Items from a dataset:
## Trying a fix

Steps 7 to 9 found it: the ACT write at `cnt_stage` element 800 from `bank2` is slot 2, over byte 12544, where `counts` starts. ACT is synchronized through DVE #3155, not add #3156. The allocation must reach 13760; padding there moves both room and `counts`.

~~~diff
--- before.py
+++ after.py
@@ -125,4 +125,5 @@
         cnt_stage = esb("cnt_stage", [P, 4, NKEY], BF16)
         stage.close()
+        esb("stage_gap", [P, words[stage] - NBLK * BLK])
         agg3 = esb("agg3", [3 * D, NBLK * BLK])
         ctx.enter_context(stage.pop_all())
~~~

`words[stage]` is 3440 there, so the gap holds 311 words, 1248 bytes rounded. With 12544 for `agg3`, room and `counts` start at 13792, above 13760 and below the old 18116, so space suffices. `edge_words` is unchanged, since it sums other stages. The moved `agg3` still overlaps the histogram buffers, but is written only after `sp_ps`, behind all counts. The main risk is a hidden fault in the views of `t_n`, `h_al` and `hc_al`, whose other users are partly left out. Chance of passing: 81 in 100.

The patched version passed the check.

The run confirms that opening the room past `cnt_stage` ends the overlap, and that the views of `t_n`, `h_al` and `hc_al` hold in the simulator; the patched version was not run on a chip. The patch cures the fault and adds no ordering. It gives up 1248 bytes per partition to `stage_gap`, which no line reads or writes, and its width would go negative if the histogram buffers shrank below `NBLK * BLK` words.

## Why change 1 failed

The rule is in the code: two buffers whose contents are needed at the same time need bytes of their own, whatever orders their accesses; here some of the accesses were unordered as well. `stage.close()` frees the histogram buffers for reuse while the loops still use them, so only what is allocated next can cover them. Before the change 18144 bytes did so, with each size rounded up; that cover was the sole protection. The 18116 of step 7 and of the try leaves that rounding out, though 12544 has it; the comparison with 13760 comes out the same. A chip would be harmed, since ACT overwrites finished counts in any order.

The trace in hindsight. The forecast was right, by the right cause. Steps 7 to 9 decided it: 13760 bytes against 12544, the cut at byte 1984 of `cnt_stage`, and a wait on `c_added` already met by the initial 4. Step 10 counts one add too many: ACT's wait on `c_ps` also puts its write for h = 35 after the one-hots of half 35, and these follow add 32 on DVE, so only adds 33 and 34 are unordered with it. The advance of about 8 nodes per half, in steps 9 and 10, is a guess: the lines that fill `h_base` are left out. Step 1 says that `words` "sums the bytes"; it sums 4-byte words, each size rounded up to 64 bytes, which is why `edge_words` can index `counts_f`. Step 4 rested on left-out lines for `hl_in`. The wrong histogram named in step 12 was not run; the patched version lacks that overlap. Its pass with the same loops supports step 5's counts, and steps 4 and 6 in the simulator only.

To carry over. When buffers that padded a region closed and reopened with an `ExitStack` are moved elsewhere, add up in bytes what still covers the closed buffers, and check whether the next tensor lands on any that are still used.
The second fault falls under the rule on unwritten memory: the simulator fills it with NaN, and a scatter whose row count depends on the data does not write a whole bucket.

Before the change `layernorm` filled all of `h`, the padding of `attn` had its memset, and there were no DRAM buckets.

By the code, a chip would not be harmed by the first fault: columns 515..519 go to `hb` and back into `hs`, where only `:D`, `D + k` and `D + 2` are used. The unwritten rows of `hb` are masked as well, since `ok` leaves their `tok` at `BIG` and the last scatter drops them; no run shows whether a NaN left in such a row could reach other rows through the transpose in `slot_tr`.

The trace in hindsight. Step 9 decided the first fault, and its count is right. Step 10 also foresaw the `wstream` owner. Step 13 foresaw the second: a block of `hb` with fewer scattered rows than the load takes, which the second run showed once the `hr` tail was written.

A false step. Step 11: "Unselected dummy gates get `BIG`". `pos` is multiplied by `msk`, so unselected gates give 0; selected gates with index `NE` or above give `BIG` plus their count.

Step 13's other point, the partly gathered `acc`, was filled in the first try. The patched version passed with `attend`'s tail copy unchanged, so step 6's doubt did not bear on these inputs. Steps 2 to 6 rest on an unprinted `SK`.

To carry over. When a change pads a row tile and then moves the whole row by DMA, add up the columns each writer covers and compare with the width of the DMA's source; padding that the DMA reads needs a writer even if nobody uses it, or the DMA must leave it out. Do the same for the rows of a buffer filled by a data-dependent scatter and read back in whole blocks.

--

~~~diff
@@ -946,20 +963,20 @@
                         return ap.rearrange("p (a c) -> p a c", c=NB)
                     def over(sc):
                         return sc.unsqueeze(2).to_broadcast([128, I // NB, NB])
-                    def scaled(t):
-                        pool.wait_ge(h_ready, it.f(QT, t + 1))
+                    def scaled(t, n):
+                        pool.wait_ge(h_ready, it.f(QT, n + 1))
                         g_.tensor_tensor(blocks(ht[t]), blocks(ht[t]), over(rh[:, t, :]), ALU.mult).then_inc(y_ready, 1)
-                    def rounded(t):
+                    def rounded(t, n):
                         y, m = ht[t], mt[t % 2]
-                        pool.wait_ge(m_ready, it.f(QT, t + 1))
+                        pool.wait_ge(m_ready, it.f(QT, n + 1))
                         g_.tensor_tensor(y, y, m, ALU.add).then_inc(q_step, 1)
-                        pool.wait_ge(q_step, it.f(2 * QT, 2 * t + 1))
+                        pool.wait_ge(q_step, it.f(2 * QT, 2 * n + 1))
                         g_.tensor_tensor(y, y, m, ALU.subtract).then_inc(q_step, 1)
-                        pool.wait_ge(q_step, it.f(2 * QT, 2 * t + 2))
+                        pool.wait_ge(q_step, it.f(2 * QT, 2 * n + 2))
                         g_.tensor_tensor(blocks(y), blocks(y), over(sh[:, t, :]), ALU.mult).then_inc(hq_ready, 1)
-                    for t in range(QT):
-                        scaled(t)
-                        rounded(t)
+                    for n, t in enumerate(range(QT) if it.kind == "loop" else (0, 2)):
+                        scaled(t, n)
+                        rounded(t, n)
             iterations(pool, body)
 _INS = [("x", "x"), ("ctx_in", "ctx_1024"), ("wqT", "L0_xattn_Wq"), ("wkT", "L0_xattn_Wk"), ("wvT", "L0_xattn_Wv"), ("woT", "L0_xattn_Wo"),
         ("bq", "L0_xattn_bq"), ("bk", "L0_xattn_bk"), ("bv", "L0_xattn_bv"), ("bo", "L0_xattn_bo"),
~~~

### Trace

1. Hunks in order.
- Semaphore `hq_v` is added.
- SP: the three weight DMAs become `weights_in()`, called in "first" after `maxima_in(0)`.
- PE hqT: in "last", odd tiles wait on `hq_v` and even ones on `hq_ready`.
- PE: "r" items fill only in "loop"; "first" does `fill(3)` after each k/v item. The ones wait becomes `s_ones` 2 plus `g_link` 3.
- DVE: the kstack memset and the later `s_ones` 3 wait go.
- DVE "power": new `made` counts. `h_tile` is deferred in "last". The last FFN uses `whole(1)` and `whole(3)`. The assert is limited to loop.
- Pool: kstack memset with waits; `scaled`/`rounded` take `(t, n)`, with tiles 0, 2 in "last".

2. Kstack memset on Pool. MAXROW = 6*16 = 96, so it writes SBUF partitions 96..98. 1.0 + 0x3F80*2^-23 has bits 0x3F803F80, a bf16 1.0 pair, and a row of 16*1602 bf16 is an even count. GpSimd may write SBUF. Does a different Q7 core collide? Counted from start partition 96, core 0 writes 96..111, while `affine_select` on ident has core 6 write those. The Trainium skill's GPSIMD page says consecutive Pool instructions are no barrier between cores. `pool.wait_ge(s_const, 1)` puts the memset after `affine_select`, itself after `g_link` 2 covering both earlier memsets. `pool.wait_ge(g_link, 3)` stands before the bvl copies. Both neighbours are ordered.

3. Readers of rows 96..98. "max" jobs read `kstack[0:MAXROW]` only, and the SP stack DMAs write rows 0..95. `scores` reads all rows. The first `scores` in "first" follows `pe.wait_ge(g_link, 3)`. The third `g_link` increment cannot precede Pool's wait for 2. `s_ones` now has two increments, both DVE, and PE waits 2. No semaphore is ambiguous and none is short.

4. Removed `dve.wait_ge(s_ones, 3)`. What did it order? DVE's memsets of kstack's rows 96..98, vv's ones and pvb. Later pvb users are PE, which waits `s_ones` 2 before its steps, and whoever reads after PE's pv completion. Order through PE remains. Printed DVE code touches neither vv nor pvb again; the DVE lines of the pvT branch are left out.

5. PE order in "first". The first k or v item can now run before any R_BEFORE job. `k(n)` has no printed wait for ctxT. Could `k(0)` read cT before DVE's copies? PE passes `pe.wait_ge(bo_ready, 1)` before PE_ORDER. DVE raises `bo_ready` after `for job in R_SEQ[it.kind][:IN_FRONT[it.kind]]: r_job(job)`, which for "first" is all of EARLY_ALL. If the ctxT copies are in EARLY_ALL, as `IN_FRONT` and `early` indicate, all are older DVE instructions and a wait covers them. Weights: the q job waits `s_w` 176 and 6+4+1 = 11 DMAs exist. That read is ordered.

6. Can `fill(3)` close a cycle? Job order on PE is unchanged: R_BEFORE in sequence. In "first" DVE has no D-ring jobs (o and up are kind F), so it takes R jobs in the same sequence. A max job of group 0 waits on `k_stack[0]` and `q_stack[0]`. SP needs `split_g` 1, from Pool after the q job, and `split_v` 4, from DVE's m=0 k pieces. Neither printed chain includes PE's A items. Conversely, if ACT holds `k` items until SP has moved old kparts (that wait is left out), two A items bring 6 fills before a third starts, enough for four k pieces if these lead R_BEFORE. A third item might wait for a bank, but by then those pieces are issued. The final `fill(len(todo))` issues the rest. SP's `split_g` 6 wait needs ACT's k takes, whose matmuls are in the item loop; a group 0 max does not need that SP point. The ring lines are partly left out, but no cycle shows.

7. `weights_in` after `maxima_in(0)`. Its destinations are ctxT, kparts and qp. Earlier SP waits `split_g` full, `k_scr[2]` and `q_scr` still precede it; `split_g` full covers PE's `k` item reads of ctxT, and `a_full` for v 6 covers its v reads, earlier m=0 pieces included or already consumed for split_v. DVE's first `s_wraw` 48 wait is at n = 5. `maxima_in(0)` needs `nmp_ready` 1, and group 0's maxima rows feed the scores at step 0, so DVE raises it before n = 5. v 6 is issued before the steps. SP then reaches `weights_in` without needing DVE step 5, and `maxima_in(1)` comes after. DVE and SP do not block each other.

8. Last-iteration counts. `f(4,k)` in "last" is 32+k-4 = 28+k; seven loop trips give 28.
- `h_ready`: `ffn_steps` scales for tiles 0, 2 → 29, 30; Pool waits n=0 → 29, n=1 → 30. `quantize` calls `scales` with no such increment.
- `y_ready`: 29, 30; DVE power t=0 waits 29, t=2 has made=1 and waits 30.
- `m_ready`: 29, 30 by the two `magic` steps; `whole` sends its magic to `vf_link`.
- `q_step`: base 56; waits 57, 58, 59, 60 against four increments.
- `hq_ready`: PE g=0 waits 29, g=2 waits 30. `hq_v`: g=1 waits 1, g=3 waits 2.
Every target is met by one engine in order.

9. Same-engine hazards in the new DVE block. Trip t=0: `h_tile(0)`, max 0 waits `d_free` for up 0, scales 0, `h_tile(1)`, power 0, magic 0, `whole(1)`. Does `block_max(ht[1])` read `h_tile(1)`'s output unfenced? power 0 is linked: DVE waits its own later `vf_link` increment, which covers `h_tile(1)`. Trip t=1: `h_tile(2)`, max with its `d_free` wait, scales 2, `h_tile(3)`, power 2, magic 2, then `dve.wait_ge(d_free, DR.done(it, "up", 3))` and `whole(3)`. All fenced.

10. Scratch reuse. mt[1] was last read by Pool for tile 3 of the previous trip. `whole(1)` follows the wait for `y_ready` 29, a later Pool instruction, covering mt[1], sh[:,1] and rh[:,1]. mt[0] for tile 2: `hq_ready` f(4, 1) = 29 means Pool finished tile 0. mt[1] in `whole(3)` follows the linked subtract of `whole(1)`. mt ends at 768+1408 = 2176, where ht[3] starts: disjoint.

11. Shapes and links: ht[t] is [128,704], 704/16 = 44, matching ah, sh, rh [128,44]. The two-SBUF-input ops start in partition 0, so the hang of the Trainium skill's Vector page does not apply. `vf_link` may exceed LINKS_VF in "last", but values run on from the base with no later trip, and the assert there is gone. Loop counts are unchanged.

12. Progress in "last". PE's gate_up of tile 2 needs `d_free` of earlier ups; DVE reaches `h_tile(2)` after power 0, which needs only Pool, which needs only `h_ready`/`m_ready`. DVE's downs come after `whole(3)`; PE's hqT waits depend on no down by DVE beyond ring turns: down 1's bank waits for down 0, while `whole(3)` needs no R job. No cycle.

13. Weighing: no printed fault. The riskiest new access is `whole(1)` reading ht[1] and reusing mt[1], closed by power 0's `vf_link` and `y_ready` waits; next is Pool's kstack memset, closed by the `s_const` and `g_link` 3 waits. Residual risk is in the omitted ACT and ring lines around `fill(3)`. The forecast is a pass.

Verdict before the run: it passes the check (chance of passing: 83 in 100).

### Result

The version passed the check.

--

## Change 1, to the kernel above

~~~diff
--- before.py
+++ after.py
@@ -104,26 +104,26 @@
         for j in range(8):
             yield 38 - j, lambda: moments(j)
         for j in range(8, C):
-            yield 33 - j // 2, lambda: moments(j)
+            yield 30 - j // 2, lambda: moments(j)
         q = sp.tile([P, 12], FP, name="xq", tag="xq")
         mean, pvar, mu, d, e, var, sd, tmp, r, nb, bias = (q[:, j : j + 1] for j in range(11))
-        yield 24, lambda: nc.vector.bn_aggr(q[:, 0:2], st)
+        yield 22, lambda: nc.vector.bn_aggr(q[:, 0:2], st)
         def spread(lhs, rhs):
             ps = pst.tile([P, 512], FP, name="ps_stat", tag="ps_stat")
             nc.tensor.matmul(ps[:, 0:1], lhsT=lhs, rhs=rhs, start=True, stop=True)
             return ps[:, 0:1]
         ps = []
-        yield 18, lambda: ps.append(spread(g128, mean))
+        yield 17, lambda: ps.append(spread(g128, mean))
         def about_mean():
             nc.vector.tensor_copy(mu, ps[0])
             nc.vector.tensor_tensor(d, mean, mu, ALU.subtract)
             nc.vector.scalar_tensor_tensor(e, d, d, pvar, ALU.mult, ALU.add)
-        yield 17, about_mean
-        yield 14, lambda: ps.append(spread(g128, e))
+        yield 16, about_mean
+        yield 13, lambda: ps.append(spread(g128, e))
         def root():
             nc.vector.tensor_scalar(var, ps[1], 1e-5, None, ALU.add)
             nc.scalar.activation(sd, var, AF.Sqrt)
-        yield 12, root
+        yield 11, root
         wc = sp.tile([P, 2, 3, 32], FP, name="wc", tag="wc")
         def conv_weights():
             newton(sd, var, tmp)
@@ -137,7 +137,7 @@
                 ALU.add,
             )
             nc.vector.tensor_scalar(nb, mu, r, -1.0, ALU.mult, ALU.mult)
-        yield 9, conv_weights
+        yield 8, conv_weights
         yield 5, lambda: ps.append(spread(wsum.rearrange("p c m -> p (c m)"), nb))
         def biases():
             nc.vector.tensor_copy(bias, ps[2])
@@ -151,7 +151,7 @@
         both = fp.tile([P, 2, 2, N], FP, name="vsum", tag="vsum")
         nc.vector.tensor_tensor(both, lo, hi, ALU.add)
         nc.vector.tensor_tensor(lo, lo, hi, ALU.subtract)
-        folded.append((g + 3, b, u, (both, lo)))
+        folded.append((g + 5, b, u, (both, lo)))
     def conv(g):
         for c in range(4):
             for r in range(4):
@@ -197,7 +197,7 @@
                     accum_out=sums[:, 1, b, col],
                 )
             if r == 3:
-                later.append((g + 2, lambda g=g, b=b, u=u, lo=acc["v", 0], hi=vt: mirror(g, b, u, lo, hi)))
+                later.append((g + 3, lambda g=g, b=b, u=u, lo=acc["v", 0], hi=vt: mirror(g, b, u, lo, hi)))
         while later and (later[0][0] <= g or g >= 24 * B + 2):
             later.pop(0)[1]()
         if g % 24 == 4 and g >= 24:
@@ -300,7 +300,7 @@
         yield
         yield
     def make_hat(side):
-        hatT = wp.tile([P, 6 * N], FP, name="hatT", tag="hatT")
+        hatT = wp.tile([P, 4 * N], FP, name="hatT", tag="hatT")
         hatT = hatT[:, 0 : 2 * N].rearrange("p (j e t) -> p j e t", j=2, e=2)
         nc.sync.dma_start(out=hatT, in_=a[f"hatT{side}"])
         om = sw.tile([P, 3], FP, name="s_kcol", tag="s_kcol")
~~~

Activity:
Go through the entries and copy every line that has "tiles".

Response:
- PE hqT: in "last", odd tiles wait on `hq_v` and even ones on `hq_ready`.
- Pool: kstack memset with waits; `scaled`/`rounded` take `(t, n)`, with tiles 0, 2 in "last".
- `h_ready`: `ffn_steps` scales for tiles 0, 2 → 29, 30; Pool waits n=0 → 29, n=1 → 30. `quantize` calls `scales` with no such increment.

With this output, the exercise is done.